Outhouses, trips to Mars, and her dog Kennedy were just a few of the topics poet, writer, commentator, activist, and educator, Nikki Giovanni, discussed with her audience Friday night at Pace.

The event, held in the gymnasium of Goldstein Health and Fitness center was the first of Pace's fourth annual University Fest.

Giovanni is praised by a number of literary critics, including Publisher's Weekly which described her as "one of the youngest and most controversial poets of the Black Arts movement." Her works have been praised since the late 1960s. Giovanni has several published books of poetry including Quilting the Black Eyed Pea: Poems and Not Quite Poems, and Love Poems. She is also a distinguished professor at Virginia Tech.

Her reading at times seemed more like a discussion with the audience as she shared some personal stories, often provoking laughter from the audience, which usually led to the poems she read aloud.

Before her first reading of Nikki-Rosa, a poem Giovanni said she wrote for her parents' wedding anniversary, she discussed her opinion on the choice between being rich and being poor.

"Rich works," she told her audience. "If you have a choice between rich and poor, choose rich."

She then described her elaborate plans for when she someday becomes rich, involving designing a house for herself which would include round architecture, which she said Africans first created, with Italian marble and an outhouse, something she said she had growing up and remembers fondly.

To make the outhouse a trend for rich people, Giovanni said she'd give the outhouse a fancy, French title "La Toilette."

Giovanni showed her talent as a speaker by not only amusing the audience but also informing them of deeper topics.
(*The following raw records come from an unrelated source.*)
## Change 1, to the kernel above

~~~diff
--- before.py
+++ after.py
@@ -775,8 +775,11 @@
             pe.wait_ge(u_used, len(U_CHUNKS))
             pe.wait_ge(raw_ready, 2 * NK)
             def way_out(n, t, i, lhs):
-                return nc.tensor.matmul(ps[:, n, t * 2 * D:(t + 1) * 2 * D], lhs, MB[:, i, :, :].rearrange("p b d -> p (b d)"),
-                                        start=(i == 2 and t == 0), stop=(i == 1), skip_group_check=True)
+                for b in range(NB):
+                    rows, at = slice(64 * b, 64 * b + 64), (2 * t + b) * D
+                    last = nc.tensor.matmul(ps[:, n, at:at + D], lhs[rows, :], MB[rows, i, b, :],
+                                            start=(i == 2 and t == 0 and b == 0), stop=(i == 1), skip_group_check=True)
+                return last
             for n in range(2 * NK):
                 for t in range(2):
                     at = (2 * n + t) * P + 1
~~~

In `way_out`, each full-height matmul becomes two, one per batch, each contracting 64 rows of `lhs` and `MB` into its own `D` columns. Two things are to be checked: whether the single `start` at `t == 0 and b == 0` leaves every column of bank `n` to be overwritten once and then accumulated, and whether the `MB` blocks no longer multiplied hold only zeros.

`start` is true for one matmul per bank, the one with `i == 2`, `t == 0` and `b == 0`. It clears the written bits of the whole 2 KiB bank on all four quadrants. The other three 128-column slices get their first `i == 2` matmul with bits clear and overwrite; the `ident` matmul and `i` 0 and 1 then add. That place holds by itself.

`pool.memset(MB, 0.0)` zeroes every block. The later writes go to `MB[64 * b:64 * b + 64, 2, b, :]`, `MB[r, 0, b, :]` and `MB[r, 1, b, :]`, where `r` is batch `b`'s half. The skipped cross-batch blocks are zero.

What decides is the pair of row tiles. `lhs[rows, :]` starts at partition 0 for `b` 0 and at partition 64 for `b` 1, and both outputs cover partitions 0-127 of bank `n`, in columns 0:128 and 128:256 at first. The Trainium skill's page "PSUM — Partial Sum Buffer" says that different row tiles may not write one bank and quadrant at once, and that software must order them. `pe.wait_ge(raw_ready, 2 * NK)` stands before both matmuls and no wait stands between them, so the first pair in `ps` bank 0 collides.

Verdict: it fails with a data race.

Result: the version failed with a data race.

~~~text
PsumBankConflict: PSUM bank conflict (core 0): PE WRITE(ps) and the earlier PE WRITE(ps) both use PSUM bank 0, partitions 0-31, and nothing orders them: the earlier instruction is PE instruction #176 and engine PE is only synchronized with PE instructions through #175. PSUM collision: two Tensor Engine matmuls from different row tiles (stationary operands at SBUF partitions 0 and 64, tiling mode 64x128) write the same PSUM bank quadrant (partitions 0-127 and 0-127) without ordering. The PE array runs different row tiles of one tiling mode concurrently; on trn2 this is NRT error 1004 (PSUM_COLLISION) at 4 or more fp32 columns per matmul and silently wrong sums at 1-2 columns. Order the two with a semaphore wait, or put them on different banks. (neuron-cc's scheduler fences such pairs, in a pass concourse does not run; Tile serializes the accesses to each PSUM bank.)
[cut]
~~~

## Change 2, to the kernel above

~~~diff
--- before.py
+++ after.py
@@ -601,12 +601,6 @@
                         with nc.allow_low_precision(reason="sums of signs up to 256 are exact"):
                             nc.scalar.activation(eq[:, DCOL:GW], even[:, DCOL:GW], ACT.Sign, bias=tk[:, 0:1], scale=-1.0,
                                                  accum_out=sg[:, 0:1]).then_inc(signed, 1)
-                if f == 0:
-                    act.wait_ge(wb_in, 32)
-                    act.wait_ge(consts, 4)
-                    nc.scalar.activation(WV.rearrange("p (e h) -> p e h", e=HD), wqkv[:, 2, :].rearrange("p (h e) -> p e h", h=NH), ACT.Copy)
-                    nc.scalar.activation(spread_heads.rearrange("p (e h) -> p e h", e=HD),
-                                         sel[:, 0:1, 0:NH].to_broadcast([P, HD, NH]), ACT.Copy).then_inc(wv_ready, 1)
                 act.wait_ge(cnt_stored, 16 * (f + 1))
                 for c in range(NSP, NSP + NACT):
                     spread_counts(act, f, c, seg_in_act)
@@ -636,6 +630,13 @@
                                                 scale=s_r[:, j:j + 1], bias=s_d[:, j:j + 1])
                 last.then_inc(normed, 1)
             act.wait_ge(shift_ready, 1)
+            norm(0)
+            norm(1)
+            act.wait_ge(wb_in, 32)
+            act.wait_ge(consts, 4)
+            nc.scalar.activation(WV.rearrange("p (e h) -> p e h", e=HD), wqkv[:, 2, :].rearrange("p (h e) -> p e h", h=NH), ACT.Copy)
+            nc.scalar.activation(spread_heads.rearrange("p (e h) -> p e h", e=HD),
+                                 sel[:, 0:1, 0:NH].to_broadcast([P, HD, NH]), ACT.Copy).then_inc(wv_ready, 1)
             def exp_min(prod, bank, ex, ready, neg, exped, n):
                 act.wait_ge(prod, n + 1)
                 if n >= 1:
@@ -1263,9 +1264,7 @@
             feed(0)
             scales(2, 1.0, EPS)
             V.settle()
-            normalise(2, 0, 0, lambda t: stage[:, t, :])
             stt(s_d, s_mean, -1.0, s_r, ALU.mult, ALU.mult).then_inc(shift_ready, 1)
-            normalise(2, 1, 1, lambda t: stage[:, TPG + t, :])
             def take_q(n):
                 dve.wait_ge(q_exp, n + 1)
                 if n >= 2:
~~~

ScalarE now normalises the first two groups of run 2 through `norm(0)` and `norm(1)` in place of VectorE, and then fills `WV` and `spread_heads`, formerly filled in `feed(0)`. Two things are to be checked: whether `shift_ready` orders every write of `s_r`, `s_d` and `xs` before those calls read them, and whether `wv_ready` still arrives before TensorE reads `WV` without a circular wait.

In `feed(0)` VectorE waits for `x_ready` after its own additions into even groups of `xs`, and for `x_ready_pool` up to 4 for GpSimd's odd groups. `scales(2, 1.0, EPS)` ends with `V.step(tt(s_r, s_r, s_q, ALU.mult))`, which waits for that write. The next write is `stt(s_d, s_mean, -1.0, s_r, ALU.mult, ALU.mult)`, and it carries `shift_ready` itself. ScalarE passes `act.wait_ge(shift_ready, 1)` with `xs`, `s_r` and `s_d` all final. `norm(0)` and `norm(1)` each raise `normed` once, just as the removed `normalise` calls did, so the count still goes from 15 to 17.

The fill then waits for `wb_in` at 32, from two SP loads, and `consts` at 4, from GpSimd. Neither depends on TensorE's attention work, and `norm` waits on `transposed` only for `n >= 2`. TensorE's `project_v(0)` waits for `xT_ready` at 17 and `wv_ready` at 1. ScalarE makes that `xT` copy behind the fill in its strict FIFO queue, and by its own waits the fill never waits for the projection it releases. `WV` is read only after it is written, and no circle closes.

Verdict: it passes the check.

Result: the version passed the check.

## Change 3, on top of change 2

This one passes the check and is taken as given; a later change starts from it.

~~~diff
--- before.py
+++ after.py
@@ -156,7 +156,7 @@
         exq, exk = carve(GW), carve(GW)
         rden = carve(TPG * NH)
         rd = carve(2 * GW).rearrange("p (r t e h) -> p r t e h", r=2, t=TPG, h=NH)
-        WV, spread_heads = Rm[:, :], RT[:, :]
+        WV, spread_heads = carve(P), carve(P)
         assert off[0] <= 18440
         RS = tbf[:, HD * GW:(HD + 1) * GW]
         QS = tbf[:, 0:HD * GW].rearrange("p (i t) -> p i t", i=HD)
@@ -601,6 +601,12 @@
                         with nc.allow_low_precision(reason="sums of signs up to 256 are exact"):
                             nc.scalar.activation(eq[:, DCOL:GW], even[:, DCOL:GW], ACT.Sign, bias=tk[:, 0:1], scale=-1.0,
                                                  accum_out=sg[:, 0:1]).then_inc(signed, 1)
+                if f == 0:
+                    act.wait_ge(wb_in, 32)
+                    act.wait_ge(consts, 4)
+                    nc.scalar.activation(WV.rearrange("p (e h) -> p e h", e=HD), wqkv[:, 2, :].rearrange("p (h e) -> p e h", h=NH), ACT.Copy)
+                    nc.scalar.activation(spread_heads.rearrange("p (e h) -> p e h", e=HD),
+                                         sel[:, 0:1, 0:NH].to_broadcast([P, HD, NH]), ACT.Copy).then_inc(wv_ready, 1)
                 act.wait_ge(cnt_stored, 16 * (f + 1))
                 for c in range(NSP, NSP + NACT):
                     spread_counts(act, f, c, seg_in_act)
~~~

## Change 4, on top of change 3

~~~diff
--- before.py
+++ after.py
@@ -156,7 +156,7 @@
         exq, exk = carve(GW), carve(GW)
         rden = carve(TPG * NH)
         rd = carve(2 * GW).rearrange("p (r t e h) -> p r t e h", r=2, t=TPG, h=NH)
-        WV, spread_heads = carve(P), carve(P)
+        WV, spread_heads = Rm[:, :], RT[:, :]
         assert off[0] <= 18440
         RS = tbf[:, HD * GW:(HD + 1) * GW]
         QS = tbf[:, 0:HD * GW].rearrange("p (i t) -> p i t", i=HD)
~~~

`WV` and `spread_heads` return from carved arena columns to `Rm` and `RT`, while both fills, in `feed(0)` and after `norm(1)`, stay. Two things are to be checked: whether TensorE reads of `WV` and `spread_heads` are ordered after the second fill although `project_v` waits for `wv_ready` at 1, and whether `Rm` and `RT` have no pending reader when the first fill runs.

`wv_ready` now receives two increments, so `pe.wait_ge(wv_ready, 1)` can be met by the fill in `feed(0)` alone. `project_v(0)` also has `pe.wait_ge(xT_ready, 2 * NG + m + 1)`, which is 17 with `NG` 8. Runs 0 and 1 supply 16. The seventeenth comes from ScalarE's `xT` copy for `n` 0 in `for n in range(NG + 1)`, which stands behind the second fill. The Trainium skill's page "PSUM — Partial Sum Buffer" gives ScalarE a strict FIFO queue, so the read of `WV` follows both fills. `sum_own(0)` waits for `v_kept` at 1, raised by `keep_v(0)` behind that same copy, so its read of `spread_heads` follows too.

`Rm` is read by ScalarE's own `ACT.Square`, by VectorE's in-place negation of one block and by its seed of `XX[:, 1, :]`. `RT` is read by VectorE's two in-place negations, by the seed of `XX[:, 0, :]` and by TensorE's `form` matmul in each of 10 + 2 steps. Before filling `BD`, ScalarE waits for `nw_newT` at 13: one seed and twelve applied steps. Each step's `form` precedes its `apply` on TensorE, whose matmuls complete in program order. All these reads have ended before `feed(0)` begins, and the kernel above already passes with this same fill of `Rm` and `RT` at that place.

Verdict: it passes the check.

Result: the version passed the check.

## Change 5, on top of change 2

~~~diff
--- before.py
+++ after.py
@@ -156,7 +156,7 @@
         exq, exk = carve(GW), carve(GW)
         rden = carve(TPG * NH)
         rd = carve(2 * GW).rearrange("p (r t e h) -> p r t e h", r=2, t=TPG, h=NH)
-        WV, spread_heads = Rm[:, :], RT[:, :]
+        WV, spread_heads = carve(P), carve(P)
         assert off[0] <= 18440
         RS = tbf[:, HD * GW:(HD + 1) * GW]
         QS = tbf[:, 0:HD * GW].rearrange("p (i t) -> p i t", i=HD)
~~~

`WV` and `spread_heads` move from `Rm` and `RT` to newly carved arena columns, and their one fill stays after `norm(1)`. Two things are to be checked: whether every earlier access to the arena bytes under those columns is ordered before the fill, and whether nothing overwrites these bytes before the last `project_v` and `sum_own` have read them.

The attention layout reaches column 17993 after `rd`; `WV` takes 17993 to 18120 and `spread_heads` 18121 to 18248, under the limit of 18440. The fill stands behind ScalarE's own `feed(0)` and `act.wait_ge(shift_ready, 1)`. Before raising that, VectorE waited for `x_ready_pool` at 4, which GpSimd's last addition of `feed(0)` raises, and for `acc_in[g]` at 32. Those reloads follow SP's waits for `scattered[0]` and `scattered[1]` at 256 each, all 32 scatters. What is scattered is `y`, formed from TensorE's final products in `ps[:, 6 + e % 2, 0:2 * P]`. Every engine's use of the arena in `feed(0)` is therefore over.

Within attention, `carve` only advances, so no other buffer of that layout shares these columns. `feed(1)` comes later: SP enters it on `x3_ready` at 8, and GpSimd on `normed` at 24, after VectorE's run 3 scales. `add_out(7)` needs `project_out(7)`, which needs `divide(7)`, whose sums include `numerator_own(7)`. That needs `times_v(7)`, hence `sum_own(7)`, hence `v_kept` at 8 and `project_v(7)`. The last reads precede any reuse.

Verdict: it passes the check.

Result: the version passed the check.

This was seen in her remarks leading up to the reading of her poem "Quilting the Black-Eyed Pea (We're Going to Mars)."

In the poem, which she read when asked to visit N.A.S.A., Giovanni compares man kind's journey into space with the voyage African captives took to America during the Middle Passage.

The U.S. didn't "pick up slaves like we pick up coffee at Starbucks," she told the audience. "We captured free people and made them slaves."

Despite her growing popularity, Giovanni didn't seem to be reveling in her new fame as others would.

"I don't like fame," she said. "I don't think it's fun at all."

When asked to speak at Virginia Tech, Giovanni said she had her largest audience yet.

If she never had it again "that would be okay with me," she said.